The goal of this project is to study and visualize trajectories and kinetic energies of electrons in different waveforms that are related to the high harmonic generation process. The REU student is expected to carry out computer simulations by solving the classical Newtonian equation for electrons in combined laser fields. We will limit ourselves to the two color case with elliptical polarizations or two perpendicular linear polarizations so that the simulation and visualization can be efficiently carried out. The results of the project will represent valuable insight and constraint for further studies of waveform optimization for attosecond pulse generation.
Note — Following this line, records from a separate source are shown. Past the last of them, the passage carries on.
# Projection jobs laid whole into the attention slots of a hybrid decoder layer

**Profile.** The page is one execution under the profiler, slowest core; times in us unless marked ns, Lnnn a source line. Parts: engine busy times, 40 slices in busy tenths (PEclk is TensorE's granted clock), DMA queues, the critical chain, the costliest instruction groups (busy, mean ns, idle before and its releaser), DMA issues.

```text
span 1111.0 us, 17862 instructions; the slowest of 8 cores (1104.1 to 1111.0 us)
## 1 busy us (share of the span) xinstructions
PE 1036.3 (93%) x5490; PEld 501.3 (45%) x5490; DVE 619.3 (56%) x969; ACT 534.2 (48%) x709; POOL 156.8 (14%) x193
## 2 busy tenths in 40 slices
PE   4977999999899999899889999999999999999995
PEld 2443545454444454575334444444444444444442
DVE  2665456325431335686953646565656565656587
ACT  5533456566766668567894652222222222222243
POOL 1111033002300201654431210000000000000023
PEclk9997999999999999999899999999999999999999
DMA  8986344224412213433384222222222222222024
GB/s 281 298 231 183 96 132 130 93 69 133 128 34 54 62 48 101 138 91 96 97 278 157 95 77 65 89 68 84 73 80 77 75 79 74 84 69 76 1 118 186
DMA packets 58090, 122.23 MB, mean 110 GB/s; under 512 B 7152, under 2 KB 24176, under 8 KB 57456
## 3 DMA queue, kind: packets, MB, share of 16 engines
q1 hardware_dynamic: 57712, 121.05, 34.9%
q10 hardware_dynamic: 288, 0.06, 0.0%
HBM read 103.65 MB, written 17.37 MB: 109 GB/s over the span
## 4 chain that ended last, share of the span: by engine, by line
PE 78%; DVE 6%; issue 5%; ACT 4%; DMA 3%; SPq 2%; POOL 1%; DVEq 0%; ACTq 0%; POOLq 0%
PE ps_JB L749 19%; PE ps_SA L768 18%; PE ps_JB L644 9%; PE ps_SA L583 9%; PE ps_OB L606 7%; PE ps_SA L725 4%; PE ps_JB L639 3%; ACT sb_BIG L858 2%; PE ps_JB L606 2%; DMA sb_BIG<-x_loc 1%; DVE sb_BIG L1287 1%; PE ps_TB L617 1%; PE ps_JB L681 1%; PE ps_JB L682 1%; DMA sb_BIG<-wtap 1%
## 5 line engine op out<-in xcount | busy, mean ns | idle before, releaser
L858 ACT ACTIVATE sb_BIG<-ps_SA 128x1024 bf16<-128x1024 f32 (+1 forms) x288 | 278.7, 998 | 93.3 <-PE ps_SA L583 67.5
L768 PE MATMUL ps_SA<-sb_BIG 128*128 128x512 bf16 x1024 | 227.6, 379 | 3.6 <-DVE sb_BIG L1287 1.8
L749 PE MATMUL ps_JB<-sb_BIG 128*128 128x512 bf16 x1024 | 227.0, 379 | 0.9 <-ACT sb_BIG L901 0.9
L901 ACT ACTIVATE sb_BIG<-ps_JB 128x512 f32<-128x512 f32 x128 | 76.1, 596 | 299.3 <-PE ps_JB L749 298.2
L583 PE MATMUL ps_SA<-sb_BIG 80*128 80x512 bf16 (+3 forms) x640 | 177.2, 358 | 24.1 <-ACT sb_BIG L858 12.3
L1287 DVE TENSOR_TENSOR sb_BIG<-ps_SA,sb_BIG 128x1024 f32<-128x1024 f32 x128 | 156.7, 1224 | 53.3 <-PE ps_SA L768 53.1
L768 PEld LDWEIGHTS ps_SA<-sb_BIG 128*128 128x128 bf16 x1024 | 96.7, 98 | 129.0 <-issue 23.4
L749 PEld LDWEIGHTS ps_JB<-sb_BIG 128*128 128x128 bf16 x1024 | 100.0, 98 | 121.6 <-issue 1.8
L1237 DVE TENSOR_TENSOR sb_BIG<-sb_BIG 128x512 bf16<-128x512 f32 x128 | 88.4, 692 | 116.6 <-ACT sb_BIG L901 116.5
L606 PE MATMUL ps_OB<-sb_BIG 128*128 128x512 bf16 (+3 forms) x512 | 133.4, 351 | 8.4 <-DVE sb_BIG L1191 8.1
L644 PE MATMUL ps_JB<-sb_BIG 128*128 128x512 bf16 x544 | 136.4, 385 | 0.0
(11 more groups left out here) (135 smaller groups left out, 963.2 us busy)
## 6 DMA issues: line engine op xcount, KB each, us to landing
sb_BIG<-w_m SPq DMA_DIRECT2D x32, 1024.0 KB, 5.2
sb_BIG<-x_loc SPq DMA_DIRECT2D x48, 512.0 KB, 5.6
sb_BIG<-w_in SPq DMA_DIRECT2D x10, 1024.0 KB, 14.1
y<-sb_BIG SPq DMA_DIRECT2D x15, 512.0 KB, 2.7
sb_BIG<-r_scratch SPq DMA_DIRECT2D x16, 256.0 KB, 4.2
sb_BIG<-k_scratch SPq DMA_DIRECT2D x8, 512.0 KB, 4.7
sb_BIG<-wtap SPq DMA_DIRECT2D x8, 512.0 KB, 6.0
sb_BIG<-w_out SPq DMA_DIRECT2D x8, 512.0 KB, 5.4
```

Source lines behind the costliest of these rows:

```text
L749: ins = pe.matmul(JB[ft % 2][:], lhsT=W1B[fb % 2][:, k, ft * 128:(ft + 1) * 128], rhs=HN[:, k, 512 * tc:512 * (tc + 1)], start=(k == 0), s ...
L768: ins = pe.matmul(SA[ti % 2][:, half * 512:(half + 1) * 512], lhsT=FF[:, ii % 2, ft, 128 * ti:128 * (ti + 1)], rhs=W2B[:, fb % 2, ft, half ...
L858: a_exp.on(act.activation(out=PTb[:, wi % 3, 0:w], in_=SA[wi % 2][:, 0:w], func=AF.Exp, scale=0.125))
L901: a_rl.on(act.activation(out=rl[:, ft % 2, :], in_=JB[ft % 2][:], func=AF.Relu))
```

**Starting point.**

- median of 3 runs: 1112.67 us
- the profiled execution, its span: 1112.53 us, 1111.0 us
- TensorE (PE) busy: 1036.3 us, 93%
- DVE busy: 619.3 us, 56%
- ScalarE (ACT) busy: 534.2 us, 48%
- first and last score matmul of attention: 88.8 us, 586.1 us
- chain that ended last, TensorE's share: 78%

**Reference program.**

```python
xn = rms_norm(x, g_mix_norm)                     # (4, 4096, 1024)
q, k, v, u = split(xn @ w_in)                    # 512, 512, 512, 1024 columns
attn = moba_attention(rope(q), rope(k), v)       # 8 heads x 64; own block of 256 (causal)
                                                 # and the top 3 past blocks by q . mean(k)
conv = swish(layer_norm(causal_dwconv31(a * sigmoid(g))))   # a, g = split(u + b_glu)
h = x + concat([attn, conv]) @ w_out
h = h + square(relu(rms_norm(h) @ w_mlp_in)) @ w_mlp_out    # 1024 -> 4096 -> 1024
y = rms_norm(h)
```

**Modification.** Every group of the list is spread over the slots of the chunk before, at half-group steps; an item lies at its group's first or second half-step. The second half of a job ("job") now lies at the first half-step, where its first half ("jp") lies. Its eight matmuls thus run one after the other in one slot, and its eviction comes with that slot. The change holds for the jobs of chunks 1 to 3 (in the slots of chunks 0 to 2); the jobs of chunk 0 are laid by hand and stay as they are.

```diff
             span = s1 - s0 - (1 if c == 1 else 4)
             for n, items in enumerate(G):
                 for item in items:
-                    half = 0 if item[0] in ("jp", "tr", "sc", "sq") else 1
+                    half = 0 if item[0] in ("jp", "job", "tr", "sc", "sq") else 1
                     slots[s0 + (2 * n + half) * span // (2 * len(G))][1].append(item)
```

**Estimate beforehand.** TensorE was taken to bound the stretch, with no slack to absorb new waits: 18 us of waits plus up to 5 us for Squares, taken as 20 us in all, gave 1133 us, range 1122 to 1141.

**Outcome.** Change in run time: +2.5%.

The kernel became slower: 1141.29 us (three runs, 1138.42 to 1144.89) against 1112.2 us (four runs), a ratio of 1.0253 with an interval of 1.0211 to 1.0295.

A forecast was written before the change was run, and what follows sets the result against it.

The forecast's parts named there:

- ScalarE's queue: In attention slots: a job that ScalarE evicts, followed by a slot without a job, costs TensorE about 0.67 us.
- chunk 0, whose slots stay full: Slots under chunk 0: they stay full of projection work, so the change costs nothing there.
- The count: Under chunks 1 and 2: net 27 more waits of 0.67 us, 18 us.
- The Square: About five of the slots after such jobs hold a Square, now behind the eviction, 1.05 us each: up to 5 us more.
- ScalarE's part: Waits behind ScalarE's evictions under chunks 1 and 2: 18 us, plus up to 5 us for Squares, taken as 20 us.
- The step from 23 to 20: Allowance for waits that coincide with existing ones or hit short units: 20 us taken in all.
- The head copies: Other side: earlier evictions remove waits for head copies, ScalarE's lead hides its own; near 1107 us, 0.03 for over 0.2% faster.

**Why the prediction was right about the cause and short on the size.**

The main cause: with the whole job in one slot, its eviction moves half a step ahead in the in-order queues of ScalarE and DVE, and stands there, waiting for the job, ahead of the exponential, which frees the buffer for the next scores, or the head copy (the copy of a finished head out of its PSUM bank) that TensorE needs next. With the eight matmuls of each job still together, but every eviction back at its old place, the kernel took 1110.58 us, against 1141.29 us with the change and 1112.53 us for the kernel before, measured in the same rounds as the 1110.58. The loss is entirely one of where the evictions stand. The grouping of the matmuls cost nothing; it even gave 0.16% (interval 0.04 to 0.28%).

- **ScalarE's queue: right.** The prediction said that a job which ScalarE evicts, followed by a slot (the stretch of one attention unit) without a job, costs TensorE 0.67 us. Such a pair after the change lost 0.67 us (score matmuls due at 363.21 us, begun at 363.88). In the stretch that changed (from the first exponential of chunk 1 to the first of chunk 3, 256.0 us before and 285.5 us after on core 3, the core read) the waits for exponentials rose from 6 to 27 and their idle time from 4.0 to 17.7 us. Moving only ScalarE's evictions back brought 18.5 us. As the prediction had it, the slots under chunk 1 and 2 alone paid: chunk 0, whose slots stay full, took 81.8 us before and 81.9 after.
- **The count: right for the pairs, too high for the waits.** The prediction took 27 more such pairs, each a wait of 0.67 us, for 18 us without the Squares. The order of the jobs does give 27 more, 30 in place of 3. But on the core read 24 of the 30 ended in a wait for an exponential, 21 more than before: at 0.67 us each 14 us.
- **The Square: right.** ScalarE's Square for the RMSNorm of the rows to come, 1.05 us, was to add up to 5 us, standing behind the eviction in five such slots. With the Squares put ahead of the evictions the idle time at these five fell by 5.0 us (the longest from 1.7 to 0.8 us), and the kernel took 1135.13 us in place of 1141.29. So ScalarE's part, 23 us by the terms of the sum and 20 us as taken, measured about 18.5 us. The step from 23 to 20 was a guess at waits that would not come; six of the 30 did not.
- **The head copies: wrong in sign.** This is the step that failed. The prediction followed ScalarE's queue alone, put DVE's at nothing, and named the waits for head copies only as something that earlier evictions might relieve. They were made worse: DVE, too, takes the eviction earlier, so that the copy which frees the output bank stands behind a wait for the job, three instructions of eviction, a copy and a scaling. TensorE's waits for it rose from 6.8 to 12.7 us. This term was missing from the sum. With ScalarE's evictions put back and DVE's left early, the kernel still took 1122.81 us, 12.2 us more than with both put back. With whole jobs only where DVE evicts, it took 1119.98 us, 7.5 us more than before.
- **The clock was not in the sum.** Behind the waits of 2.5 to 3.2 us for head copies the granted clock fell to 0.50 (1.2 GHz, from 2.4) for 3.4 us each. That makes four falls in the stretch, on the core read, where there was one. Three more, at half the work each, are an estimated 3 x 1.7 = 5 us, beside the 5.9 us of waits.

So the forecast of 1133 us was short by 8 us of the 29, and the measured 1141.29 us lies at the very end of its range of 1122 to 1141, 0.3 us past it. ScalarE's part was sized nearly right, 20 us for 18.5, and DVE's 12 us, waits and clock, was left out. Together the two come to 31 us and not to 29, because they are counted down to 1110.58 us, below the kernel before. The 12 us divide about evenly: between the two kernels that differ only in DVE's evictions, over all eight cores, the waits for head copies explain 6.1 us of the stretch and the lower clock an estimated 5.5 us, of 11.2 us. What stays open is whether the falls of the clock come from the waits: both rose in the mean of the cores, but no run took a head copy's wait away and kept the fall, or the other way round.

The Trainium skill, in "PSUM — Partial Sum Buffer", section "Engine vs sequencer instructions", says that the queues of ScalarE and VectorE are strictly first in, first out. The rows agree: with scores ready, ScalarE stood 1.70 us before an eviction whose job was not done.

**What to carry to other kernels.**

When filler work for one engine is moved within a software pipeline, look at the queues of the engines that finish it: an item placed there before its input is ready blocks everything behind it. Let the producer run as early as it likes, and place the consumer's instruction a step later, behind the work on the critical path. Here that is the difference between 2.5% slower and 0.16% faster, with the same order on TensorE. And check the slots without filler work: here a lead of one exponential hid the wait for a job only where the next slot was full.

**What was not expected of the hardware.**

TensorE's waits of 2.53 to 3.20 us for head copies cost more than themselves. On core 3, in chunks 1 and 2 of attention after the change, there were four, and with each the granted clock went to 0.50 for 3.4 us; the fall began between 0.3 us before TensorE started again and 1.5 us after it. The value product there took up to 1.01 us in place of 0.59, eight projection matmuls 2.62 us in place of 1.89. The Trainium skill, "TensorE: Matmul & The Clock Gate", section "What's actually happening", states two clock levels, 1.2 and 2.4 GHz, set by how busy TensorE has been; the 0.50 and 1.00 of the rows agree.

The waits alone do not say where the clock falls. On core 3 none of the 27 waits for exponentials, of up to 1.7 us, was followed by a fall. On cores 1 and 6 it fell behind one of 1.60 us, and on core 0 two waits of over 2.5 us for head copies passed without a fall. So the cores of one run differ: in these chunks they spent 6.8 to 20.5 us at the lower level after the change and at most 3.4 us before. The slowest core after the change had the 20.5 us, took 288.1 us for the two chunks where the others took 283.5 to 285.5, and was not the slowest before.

Some prior familiarity with basic programming in any language (for example, Fortran, C++, Matlab, or Mathematica) is needed. Please contact Dr. Le with any questions about your level of preparation as you make your project selections.
Dr. Daniel Rolles and Dr. Artem Rudenko: Two-color Femtosecond Laser Pump-Probe Experiments
Email: rolles@phys.ksu.edu or rudenko@phys.ksu.edu
For the 2015 REU program, the research groups of Dr. Rudenko and Dr. Rolles will offer joint projects for undergraduate students to learn about state-of-the-art techniques in ultrafast laser science and to contribute to the ongoing research programs in our groups. The students will gain experience aligning optics, operating data acquisition software and hardware, using analysis software packages, and learn about the physics of ultrafast optics. The projects will provide hands-on experience in the laboratory, including setting up and conducting two-color (266 & 800 nm) pump-probe experiments with a femtosecond laser, analyzing and interpreting the data, and possibly preparing them for publication. In all of these tasks, the undergraduate students will be working closely with the graduate
students in the Rudenko and Rolles groups, but we will define individual projects that also allow some independent work such as setting up and aligning a cross-correlator to measure the pulse length of the 266 nm pulses.
The REU projects are part of our two group's research effort to image ultrafast photochemical reactions in gas-phase molecules with femtosecond temporal resolution [1, 2], which we pursue with experiments performed with laboratory laser and XUV sources as well as with experiments at synchrotrons and Free-Electron Lasers. The REU projects focus on laboratory experiments at KSU but also tie in with our research at other light sources.
[1] B. Erk et al., Science 345, 288-291 (2014).
[2] D. Rolles et al., J. Phys. B 47, 124035 (2014).